Hello Kitty (originally named Hi Kitty) first appeared on a bright vinyl coin purse in 1974. She was central to a full bottle of milk and a goldfish bowl. The craze had begun and appeared in America and the United Kingdom simply two years later.
Hello Kitty began as a simple fashion accessory, which children, teenagers and even adults take on board.
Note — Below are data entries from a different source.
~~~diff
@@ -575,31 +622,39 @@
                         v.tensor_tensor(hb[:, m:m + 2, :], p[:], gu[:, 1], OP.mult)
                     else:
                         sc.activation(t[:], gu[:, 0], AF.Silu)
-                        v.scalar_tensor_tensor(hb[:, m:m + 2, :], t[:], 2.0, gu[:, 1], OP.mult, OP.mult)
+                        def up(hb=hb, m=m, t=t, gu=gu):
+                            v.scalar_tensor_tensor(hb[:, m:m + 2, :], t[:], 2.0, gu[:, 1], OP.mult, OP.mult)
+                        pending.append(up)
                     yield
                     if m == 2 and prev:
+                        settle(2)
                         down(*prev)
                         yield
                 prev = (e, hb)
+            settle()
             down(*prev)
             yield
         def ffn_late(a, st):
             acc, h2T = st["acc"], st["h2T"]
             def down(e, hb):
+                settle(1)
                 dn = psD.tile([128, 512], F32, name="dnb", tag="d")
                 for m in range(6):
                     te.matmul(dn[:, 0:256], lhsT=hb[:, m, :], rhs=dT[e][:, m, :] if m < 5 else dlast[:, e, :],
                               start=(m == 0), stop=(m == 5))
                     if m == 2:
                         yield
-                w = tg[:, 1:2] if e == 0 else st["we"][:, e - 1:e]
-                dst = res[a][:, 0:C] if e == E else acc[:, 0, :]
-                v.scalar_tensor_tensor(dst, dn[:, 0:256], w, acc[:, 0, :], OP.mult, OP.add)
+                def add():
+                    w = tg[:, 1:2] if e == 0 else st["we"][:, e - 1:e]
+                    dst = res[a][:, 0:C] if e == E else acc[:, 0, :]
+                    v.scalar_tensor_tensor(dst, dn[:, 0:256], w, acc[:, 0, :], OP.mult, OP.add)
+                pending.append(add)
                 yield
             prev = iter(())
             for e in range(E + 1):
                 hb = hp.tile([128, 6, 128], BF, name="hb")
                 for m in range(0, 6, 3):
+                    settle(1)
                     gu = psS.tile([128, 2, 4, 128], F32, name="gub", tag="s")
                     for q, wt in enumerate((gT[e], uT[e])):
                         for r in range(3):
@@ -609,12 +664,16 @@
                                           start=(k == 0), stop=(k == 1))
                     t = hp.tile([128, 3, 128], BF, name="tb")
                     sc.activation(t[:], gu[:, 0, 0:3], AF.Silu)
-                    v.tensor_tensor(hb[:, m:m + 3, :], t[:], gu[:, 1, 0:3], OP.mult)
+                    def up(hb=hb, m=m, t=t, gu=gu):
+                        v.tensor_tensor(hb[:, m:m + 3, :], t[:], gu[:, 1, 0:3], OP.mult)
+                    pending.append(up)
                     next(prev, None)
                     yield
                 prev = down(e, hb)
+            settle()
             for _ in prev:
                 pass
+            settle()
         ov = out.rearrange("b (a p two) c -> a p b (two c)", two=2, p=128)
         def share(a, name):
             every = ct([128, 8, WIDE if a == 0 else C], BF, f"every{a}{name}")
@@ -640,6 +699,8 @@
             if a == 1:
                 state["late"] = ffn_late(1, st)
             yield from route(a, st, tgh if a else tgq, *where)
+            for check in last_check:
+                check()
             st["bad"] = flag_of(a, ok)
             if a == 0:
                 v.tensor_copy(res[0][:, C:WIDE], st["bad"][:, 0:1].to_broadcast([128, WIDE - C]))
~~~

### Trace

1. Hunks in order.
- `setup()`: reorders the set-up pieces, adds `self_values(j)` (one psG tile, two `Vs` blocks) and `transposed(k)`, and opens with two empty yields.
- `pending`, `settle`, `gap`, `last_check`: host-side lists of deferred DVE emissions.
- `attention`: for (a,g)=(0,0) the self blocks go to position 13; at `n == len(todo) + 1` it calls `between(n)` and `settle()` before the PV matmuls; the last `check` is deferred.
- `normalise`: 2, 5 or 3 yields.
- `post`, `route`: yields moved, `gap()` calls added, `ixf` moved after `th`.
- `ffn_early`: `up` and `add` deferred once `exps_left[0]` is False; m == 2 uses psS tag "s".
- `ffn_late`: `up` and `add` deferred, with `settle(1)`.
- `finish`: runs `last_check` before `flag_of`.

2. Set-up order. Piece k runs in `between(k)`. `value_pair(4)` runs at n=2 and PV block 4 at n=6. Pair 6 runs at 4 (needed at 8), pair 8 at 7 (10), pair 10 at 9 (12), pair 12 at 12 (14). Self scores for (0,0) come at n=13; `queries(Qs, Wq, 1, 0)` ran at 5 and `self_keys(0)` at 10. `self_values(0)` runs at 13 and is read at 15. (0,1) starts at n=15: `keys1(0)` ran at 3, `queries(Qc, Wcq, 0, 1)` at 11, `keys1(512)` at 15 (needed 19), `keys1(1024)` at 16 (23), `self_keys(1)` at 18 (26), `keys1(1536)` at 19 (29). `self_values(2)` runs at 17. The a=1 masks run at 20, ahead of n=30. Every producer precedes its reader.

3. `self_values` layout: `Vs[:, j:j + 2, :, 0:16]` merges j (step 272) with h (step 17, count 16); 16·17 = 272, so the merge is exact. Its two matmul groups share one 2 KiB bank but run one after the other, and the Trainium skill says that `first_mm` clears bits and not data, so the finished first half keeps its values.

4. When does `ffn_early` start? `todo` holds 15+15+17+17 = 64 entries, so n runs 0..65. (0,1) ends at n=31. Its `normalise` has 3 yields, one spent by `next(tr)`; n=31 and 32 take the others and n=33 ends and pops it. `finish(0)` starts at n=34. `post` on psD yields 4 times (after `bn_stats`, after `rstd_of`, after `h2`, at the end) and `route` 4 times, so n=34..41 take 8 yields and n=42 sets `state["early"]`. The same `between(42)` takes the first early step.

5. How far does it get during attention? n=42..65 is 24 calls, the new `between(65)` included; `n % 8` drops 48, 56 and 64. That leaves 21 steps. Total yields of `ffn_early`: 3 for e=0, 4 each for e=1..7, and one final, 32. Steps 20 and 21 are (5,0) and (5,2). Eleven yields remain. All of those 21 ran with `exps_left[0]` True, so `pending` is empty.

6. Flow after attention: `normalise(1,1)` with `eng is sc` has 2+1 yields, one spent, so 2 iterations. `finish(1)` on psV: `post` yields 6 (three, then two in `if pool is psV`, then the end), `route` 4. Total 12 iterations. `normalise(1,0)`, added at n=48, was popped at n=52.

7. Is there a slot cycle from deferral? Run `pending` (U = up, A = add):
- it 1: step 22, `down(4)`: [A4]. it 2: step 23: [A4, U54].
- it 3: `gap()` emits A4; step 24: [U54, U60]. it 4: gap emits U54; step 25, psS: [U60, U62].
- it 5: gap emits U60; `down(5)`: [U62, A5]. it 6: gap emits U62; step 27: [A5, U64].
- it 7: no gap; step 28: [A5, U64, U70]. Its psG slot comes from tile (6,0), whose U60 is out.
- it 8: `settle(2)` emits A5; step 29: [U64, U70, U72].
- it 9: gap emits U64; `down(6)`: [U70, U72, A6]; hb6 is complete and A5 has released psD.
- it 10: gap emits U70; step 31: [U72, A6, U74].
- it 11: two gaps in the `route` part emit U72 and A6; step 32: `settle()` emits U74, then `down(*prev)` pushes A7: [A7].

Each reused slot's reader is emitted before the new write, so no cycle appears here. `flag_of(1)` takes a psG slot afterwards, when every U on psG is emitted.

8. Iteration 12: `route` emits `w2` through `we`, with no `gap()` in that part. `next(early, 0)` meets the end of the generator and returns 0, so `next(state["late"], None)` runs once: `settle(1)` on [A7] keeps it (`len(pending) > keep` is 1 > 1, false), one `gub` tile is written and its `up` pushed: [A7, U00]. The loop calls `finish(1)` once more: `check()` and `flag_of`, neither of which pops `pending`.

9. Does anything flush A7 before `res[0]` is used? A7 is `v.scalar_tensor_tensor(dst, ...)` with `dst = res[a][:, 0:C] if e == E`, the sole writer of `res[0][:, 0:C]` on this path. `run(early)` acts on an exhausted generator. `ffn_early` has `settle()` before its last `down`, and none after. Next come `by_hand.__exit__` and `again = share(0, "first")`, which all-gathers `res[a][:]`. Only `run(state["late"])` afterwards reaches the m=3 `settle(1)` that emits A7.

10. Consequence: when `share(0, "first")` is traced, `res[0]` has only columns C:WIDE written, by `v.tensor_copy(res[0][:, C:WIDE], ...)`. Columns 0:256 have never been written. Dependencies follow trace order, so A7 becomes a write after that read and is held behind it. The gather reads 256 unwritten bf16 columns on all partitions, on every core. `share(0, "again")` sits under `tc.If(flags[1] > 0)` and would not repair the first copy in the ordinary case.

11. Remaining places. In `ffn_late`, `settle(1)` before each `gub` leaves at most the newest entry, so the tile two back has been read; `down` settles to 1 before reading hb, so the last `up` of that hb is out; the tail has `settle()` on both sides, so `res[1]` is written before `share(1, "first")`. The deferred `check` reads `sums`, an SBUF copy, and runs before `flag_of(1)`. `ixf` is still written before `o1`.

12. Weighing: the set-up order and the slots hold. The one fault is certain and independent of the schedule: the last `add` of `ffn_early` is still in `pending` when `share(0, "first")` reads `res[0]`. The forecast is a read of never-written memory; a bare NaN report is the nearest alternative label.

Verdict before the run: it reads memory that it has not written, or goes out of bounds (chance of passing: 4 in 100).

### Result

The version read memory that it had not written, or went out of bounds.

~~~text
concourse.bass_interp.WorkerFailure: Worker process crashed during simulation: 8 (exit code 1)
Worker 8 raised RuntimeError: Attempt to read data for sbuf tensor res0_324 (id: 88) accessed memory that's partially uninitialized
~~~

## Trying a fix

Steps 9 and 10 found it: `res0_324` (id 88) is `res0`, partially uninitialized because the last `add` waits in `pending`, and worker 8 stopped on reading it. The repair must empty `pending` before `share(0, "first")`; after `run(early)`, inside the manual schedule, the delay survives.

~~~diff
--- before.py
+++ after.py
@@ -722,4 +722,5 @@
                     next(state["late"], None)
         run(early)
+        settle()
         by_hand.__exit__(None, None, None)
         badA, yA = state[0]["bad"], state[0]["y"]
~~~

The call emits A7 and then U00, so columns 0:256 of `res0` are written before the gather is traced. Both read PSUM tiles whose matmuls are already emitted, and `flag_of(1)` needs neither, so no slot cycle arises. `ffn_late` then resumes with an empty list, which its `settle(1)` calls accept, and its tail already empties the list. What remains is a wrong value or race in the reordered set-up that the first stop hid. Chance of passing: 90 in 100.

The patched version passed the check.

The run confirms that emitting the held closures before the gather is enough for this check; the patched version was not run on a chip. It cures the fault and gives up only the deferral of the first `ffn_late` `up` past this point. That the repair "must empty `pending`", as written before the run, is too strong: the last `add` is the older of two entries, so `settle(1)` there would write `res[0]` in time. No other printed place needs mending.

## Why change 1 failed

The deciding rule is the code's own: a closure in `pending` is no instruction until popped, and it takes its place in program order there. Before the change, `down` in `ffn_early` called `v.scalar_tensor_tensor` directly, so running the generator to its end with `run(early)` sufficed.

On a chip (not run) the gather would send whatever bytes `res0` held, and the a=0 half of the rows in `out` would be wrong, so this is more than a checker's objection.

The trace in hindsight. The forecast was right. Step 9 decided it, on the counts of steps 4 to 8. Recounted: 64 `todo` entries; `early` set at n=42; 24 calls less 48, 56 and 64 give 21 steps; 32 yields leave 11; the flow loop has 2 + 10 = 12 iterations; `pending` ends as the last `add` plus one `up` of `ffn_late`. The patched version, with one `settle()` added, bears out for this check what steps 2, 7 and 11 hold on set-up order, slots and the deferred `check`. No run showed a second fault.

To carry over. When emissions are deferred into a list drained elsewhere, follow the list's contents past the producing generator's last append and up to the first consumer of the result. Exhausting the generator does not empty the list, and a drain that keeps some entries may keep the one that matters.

The franchise is known in some Japanese centred cultures as kawaii (literally meaning adorable and cute).
The Hello Kitty phenomenon has grown even further – today there’s been a multitude of merchandising such as:
- television shows
- video games and consoles
- jewellery and clothing
- stationary and toys.
- musical instruments (namely the Stratocaster guitar)
- debit cards
- maternity hospitals
- and wine for the older customers.
Born on November 1st in London, Kitty lives with her family; forgetful Papa George, housewife Mama Mary and twin sister, Mimmy (her hair-bow is on the opposite to Kitty). Kitty stands at five apples in height, and weighs three apples. She enjoys baking cookies and eating her mother’s homemade apple pie. She likes to collect cute things, such as butterflies and her favourite lessons at school are English, music and art.
Her grandparents are Grandpa Anthony (a real storyteller) and Grandma Margaret (who’s deft with a needle and thread). One of her best friends is Dear Daniel (also known as Daniel Starr) and he bought her a pet hamster named Sugar. She also has a Persian cat called Charmmy.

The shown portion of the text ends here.